Because if you can’t say it to their face, you might as well say it on the Internet.
1. Nothing in my life has been the same since you left. I always knew that you would do great things, but I wasn’t prepared for how much it would hurt when doing great things meant leaving me behind in ways I never expected. I know you’ll always be there for me, and I know we’ll always pick up right where we left off, no matter how much time has passed. I am really, really proud of you. But I am also really, really sad.
2. I’m not really sure if you like me or not, and that’s an uncertainty I don’t enjoy struggling with. Sometimes I feel like I’m just someone to talk to when you’re bored. We never hang out. You never stop by. You’re always “busy.” I’m never invited to anything unless it consists of a large group of other people that you will end up talking to instead of me. I can tell you anything, yet I barely even see you. I’ve told you secrets that probably aren’t safe and feelings that have probably been ridiculed. I truly think the world of you, but I have no idea what you think of me.
3. I thought of myself as your friend. I was there for you. I listened to you. I opened up to you about things that were none of your business in retrospect. I gave you cigarette money. And you repay me by acting like a five year old, all because I stood my ground and said no to you that one time. Now I honestly can’t stand you, and any sort of kindness I show you is faked. So tell me – was it worth it?
4. Girls can be pretty mean to each other. One sideways comment or stab in the back or passive aggressive action, and all the claws come out. But it’s pretty amazing what can happen when you stop foaming at the mouth and plotting the ultimate revenge long enough to see a human being who’s just like you – a human being who’s having a really hard time and just wants to put one foot in front of the other without knocking too many people down along the way. You and I aren’t so different. I still can’t bring myself to like you very much, but we’re not so different. And maybe that’s exactly why I don’t like you. Because I don’t like myself, and I see so much of myself in you.
5. I think about contacting you almost every single day, but I could never do that. Not to you, certainly not to myself, and absolutely not to the person who loves me the way I always wished you would. You’re a dead plant, and I’m all out of water and sunlight. As long as you don’t hate me and still think about me from time to time, I can live with that much.

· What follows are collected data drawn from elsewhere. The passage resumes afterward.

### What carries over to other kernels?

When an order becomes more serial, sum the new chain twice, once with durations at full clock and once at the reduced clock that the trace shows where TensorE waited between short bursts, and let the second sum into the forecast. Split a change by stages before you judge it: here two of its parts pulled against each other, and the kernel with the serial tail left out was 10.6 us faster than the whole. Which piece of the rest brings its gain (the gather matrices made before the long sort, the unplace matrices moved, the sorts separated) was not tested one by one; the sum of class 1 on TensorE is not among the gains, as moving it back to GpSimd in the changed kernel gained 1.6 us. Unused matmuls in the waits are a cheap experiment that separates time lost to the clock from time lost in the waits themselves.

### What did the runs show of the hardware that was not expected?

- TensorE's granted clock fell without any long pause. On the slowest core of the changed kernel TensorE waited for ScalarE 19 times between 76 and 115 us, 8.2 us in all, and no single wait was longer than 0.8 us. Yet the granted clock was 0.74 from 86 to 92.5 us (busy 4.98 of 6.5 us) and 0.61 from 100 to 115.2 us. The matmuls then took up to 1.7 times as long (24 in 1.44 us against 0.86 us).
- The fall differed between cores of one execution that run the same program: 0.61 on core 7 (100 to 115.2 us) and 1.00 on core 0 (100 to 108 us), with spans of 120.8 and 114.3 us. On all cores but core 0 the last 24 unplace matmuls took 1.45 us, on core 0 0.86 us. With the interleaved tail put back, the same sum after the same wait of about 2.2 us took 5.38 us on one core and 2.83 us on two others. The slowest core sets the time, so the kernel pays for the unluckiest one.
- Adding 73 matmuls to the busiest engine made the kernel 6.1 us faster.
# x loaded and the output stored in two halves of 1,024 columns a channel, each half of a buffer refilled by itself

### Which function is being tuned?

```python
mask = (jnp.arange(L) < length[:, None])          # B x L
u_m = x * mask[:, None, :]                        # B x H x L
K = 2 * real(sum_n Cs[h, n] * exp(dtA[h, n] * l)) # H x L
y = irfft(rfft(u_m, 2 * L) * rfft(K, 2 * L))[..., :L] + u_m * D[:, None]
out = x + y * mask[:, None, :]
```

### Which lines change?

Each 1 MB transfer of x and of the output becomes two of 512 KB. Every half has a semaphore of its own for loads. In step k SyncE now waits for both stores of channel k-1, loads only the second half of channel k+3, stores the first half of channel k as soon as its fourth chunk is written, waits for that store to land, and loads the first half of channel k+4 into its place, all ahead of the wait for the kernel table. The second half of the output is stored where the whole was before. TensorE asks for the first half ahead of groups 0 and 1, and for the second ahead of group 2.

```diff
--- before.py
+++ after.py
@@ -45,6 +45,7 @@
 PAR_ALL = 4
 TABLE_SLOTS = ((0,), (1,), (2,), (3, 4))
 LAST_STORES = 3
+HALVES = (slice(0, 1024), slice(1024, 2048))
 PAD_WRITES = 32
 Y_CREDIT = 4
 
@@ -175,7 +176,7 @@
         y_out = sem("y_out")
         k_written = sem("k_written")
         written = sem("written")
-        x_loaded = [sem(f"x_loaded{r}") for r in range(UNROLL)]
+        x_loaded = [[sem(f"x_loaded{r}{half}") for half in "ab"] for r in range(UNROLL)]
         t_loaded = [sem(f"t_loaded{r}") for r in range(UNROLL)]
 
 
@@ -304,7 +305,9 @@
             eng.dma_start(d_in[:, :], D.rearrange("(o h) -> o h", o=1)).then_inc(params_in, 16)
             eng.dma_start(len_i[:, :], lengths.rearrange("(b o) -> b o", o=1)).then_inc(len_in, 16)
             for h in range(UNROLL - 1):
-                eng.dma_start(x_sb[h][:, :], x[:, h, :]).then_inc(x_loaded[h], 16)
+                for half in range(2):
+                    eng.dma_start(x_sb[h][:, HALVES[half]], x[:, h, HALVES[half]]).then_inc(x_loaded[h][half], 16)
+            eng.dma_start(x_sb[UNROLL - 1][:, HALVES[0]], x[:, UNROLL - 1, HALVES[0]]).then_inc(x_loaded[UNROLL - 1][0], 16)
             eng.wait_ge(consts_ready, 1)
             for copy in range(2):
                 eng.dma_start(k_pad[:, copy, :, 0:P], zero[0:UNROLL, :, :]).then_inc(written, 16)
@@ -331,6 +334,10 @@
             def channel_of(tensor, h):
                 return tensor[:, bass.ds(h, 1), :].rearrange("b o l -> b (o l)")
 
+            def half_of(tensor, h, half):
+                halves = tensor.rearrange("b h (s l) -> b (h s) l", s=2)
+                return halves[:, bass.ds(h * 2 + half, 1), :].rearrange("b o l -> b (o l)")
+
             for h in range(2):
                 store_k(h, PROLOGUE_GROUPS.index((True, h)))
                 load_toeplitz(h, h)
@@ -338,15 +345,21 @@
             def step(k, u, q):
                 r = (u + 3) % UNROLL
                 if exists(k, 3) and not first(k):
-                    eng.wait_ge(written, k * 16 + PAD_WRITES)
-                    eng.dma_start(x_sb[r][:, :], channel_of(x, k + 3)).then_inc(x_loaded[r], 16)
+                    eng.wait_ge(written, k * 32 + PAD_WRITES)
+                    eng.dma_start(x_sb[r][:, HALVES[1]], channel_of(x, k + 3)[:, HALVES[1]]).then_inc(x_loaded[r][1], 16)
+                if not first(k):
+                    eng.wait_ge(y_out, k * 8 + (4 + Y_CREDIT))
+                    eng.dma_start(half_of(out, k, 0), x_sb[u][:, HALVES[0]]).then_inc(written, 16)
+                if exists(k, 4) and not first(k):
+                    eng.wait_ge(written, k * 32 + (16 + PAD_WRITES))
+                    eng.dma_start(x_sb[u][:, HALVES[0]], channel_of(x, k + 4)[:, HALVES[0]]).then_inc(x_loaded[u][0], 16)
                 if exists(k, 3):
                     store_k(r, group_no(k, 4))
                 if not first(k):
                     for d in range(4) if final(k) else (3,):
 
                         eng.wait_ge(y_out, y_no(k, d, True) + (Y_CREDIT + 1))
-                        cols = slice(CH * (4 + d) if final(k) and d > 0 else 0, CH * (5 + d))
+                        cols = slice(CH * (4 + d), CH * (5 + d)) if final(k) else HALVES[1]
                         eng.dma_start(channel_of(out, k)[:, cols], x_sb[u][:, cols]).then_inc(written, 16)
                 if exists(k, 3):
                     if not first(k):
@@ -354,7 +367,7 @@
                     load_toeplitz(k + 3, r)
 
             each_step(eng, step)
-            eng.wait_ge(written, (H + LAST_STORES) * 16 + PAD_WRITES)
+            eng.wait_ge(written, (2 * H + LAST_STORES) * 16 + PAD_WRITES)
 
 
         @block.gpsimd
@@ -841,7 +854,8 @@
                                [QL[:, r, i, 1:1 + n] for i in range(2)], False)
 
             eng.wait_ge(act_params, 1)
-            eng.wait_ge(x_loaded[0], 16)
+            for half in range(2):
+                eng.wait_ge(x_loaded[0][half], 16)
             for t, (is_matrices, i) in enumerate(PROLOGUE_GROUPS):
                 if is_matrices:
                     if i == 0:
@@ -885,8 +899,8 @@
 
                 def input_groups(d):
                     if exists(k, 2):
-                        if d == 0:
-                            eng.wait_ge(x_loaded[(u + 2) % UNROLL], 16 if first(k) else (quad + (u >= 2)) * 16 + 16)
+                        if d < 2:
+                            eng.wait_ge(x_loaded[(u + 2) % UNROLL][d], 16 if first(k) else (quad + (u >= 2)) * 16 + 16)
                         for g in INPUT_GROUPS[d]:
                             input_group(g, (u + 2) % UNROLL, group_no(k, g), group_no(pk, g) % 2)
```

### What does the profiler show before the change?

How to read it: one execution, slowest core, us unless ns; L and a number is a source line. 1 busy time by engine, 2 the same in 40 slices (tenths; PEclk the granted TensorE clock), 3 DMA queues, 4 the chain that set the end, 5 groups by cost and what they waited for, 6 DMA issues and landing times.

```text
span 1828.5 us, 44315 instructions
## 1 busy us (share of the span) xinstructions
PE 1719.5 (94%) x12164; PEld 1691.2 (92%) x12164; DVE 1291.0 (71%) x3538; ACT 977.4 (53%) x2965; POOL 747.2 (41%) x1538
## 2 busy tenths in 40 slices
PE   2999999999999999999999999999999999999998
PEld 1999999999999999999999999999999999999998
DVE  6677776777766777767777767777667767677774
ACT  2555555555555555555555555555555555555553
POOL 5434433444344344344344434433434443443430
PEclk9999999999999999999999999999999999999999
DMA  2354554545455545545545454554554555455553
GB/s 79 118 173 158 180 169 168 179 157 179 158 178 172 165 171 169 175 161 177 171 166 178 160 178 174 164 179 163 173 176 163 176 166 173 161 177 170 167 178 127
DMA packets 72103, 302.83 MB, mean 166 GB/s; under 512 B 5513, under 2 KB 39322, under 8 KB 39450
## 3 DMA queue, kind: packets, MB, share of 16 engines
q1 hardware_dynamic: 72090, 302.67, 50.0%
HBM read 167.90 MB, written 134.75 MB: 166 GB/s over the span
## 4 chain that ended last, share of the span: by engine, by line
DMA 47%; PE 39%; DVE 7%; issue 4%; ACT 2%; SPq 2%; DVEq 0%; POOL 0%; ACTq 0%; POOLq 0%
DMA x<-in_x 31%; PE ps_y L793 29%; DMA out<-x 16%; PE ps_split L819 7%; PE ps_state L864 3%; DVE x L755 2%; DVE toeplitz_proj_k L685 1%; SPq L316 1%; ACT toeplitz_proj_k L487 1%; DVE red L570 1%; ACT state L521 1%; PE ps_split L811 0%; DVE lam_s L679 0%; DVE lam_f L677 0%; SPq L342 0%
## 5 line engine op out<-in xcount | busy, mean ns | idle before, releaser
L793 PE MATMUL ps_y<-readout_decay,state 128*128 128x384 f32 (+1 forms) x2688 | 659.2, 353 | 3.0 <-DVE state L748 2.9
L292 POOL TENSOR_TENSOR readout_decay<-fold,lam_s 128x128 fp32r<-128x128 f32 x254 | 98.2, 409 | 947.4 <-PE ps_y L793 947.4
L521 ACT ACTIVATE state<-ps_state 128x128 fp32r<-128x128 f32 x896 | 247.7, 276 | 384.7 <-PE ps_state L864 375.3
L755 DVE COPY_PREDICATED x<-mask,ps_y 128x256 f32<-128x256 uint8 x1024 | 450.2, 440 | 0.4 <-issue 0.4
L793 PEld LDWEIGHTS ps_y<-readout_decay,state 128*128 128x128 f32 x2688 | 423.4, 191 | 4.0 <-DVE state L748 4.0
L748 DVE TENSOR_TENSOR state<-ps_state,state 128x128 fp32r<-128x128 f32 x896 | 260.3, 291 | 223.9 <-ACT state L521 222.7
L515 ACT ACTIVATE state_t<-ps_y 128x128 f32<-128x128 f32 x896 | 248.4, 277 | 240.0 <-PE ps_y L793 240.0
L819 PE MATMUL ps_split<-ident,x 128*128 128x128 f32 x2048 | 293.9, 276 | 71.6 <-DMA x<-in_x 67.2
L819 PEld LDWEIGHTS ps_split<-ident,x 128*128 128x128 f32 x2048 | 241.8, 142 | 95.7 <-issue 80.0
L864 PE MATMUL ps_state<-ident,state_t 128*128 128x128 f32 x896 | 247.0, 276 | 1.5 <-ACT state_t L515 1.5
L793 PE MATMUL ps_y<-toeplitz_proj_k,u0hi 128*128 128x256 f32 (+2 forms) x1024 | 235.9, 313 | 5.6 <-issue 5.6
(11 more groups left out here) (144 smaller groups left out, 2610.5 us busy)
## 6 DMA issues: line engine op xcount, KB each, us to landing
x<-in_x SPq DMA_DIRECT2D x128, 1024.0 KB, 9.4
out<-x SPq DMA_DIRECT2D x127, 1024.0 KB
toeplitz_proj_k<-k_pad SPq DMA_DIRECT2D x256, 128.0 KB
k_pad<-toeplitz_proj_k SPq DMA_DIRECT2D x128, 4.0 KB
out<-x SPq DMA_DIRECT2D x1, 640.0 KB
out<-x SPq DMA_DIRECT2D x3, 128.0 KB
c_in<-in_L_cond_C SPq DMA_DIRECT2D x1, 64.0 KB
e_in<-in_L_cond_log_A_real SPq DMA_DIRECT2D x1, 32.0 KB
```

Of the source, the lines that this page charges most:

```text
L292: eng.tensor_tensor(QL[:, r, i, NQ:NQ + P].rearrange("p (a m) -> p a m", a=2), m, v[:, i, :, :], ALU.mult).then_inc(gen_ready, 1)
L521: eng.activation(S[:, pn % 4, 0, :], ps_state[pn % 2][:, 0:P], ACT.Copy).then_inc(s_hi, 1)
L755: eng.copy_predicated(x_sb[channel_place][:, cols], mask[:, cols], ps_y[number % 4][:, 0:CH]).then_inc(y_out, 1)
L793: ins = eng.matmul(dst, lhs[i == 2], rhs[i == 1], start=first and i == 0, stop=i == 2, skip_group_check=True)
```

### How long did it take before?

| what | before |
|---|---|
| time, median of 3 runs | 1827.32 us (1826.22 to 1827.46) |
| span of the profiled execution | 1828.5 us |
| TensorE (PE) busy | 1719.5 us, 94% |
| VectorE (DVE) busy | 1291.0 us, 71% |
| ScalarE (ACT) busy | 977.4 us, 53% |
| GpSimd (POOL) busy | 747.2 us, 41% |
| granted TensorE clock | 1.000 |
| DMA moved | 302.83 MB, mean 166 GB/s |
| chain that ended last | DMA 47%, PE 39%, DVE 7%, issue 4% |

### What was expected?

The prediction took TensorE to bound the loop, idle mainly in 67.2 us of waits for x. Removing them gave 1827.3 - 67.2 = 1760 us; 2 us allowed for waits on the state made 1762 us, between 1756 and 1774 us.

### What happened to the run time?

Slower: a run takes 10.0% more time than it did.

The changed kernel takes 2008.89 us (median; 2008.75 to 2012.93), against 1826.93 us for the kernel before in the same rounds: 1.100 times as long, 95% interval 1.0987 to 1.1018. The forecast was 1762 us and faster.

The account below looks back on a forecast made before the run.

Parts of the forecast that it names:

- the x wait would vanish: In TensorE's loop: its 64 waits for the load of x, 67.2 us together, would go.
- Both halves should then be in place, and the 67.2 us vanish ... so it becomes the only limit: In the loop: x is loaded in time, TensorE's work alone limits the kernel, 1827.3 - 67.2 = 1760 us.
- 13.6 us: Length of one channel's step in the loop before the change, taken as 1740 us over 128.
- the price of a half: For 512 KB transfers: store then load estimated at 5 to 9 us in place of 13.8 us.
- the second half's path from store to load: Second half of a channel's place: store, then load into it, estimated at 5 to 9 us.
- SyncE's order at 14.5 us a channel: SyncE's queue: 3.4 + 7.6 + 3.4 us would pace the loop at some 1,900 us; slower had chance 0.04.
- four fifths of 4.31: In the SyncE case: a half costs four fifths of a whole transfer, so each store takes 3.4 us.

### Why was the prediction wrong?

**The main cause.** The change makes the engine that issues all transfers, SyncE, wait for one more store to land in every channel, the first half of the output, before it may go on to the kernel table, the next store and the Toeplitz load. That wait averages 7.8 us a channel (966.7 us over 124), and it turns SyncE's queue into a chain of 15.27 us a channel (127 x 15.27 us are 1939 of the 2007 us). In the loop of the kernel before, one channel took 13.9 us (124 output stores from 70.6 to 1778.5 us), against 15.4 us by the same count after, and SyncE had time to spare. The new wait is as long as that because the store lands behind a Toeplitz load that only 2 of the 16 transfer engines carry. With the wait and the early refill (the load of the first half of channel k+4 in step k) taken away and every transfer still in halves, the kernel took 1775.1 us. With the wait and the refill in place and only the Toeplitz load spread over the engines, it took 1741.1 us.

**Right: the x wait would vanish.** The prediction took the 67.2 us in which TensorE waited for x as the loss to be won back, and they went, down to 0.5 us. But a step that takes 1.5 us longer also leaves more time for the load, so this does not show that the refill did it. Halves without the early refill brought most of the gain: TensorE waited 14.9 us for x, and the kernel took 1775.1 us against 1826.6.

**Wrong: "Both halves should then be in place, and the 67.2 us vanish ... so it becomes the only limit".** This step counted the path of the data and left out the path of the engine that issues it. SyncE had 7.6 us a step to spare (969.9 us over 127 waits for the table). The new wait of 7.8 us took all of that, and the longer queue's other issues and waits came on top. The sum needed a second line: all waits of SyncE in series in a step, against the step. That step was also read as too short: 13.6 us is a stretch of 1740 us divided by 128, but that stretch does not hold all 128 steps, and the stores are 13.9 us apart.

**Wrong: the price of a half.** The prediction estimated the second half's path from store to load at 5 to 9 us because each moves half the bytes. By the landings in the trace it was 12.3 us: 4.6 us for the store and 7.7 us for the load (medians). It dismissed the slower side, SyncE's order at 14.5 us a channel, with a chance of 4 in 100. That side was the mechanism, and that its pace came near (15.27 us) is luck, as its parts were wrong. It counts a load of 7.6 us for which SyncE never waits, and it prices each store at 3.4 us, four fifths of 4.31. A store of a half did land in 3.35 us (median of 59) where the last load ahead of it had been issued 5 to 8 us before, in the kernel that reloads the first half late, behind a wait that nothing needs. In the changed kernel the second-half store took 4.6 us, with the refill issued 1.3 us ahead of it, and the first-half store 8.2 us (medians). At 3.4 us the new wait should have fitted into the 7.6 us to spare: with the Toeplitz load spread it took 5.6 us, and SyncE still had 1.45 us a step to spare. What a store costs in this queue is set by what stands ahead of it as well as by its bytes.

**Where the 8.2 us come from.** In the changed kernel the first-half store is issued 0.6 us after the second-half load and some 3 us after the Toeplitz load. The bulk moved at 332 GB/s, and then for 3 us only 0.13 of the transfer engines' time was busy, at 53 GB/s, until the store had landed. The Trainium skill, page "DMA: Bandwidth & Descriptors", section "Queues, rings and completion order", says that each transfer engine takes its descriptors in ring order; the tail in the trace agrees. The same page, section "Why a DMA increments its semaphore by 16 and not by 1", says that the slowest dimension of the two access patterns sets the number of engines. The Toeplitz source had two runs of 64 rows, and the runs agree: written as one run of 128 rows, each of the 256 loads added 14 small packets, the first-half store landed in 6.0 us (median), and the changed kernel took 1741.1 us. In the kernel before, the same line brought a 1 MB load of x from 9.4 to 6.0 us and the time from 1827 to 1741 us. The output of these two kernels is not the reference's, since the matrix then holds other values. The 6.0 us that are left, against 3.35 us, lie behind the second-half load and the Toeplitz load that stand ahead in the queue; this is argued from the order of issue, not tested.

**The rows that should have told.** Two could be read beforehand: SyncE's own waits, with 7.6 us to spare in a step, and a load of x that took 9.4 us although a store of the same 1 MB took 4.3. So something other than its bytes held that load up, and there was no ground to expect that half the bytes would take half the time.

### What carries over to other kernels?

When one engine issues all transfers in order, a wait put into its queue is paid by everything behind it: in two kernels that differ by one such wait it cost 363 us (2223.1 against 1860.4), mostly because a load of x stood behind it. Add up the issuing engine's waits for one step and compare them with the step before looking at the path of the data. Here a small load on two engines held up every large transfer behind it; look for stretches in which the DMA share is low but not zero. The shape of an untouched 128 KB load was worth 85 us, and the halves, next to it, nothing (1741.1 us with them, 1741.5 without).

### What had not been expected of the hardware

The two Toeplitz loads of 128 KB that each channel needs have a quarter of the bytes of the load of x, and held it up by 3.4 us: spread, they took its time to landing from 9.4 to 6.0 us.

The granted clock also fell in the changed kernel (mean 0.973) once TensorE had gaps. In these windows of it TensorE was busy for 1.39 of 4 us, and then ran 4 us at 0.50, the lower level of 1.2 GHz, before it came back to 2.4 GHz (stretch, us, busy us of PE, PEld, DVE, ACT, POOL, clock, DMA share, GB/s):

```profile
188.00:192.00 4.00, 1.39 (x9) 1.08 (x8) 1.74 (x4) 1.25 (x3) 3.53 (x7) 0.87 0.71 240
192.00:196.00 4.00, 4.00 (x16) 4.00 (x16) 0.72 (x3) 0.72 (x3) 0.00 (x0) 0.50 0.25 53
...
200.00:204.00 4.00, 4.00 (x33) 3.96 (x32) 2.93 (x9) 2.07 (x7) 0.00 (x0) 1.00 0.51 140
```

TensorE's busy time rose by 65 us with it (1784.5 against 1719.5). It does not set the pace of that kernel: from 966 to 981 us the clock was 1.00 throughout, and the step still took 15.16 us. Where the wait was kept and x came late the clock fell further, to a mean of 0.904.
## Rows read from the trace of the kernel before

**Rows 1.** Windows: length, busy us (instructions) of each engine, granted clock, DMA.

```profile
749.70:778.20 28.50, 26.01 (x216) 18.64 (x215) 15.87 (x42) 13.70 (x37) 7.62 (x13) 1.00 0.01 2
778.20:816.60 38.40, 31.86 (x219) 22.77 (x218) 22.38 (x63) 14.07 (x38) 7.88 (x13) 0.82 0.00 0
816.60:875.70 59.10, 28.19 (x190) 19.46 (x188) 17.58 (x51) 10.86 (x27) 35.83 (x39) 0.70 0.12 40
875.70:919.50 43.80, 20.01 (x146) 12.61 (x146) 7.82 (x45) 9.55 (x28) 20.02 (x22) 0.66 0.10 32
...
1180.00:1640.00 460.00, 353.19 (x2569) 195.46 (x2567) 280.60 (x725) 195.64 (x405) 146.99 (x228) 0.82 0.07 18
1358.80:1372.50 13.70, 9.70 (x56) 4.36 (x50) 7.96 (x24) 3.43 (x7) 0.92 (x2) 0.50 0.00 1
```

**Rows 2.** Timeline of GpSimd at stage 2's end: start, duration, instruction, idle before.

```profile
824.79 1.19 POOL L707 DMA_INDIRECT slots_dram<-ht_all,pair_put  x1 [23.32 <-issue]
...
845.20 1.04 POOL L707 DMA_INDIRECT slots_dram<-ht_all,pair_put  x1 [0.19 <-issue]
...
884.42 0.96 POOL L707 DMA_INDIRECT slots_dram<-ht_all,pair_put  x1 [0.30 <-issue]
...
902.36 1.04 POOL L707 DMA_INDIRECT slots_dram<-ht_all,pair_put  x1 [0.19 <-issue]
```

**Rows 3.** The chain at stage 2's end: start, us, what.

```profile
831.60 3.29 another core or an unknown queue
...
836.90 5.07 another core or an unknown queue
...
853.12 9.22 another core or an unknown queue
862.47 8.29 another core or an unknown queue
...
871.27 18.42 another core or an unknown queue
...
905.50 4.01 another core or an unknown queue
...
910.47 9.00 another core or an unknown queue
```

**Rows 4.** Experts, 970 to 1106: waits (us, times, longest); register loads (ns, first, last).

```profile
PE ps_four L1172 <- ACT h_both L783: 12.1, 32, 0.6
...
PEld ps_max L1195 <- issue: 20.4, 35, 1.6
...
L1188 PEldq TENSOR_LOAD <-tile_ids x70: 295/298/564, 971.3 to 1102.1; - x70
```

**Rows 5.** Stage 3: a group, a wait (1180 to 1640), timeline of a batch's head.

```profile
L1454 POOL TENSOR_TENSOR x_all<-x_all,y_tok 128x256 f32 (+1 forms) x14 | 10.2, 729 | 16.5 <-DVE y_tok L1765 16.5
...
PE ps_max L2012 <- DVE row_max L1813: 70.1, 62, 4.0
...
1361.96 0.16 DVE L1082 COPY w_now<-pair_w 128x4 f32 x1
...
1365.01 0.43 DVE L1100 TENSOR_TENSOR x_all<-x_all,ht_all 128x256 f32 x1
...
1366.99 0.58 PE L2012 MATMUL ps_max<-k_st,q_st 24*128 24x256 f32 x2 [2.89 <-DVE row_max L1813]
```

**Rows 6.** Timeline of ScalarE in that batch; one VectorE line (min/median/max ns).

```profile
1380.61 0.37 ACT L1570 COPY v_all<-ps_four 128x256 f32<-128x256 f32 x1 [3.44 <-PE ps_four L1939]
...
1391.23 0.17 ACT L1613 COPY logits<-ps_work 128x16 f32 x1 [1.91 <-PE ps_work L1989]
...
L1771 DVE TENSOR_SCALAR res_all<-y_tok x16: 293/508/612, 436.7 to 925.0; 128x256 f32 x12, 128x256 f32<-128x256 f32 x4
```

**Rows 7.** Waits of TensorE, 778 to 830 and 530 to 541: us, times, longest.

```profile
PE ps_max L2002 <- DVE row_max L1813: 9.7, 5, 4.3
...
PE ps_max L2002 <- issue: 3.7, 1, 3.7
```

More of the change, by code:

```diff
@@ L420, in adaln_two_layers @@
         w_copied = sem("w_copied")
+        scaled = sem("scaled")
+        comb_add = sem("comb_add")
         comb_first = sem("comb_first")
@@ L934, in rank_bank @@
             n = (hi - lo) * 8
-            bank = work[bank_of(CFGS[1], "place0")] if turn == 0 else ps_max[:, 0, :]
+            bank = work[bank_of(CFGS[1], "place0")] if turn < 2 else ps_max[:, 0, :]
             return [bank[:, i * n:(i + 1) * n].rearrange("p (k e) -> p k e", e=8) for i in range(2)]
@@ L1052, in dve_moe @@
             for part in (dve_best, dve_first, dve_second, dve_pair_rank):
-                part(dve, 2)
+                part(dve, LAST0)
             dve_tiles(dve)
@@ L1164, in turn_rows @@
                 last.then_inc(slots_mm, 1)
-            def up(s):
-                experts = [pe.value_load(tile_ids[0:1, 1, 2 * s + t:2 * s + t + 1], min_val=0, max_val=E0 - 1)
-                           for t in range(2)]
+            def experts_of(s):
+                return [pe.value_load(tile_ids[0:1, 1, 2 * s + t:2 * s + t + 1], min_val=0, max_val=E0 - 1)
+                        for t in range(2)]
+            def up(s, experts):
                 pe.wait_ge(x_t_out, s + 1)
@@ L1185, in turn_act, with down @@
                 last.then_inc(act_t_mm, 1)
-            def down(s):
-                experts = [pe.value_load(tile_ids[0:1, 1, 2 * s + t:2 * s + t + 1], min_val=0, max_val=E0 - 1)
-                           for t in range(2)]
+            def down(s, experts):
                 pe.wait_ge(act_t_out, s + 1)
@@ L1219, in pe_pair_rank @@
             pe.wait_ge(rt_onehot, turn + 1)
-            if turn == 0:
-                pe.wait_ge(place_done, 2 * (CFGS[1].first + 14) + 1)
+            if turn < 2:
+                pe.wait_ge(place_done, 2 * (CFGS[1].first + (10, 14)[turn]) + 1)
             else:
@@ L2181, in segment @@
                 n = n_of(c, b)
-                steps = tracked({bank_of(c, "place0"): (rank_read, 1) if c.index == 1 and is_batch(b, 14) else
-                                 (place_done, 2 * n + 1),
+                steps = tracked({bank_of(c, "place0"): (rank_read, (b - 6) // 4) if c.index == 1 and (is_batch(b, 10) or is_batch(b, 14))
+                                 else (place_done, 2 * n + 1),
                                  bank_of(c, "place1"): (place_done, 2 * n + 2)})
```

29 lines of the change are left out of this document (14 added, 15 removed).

6. You do so much for other people and not enough for yourself. That’s why you feel empty. That’s why you feel small. Having a big heart is only a bad thing if you allow others to take advantage of it. You must fill your own cup before you can fill anyone else’s. Always remember that.
7. No one wants to see you with him more than I do. No one has ever looked at him the way you have looked at him, and he has never looked at anyone the way he looks at you. But between you and me, loving someone with rules and restrictions is one of the deepest sorrows imaginable. If you wait for him, you may very well be waiting your whole life. So let him lose you. Let him really, truly lose you. If he wants to be with you badly enough, he will come for you and he will not give up until he wins you back for good. If he doesn’t, you will know exactly where you stand. I really want him to realize what he has with you. But I also want you to be as happy as I was when I freed myself of the exact same type of relationship you’re in right now.
8. No matter where life takes us, how much time has passed, or what threatens to come between us, I will always be your friend. Because you have always been mine.
9. I’m so used to being disliked, alienated and rejected to some degree that I can’t help but be skeptical of your vast love for me. I’m so used to the voice in my head that tells me every relationship I ever try to maintain will end in disappointment that I can’t help but build walls between us and push you away. I’m so used to goodbyes and changing minds that I can’t help but feel defensive, as if you’re putting on a hell of a show and the hammer will fall at any moment. You constantly reassure me that you’re not going anywhere – that you intend to put a ring on my finger and take care of me for the rest of my life. And I constantly tell myself that the bottom will fall out and I will lose you. Please prove me wrong.
10. You are my biggest secret and my freshest wound. I’ve finally come to terms and found peace with your very existence after months of fearing it would never happen. All I can say at this point is that I am hardly a character in your story, and there’s no reason for you to be a character in mine. But if you ever are, I’ll have plenty of room.